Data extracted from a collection
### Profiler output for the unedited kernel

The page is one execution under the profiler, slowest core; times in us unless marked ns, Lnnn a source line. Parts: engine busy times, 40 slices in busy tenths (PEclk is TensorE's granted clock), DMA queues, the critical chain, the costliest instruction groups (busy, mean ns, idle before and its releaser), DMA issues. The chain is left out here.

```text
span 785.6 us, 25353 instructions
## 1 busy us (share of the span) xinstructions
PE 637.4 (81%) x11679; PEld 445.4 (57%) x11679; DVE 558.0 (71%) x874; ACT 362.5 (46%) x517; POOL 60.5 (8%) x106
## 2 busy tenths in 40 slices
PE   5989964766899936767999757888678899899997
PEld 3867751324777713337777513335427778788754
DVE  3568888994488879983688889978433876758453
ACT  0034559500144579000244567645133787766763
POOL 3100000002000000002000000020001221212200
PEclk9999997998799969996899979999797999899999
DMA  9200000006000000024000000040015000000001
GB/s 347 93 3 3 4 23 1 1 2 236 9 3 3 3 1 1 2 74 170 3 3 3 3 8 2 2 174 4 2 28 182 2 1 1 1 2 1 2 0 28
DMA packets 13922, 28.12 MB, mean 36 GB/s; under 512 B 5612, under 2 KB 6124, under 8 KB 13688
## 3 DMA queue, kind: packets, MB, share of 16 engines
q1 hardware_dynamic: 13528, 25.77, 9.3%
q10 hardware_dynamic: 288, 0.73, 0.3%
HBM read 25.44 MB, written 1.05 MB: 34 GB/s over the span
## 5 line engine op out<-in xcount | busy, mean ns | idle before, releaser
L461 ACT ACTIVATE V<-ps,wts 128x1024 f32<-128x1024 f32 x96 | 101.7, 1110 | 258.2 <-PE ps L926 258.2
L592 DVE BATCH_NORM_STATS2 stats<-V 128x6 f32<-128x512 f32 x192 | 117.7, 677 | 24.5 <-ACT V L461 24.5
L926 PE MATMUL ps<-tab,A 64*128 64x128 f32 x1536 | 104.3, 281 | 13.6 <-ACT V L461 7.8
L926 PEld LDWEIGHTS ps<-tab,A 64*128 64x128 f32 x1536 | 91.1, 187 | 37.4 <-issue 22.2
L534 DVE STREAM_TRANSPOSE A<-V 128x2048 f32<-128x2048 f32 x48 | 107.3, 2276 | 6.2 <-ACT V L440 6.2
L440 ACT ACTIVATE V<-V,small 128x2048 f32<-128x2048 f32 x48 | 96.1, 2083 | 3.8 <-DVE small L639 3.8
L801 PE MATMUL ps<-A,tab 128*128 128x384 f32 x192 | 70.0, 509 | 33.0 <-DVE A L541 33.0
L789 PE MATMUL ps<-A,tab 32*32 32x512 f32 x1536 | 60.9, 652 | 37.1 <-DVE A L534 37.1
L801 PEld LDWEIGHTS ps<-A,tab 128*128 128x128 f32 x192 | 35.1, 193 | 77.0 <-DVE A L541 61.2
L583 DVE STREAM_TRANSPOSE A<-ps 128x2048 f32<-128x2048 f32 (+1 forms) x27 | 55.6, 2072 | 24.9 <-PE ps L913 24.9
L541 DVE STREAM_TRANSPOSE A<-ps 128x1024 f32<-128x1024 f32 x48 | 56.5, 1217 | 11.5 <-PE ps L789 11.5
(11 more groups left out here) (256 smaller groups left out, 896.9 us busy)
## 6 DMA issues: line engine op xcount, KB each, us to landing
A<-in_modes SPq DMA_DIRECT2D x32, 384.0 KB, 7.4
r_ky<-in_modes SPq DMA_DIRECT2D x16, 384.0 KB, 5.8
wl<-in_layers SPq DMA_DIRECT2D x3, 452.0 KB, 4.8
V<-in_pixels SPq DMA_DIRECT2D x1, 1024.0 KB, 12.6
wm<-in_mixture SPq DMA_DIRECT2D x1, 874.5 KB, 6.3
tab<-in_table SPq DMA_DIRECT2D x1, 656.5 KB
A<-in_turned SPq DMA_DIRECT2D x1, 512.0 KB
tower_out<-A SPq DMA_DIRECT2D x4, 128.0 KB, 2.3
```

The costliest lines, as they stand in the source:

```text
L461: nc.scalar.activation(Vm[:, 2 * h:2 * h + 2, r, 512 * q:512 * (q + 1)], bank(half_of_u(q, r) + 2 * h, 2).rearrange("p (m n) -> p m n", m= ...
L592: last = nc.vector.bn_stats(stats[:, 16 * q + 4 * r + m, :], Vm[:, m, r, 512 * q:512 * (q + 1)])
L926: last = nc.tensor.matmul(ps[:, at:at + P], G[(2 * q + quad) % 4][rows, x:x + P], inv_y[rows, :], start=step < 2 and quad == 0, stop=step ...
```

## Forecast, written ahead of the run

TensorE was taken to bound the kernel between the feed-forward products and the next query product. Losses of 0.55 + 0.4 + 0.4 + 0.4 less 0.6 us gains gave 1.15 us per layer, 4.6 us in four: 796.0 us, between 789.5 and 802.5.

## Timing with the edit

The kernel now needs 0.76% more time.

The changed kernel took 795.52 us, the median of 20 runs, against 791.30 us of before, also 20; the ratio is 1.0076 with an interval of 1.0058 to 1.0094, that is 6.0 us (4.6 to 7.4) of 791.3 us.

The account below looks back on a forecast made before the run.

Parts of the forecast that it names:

§ **Exercise prompt**
Report how many lines above contain the string "PEld". Please write the number only.

§ **Your solution**
4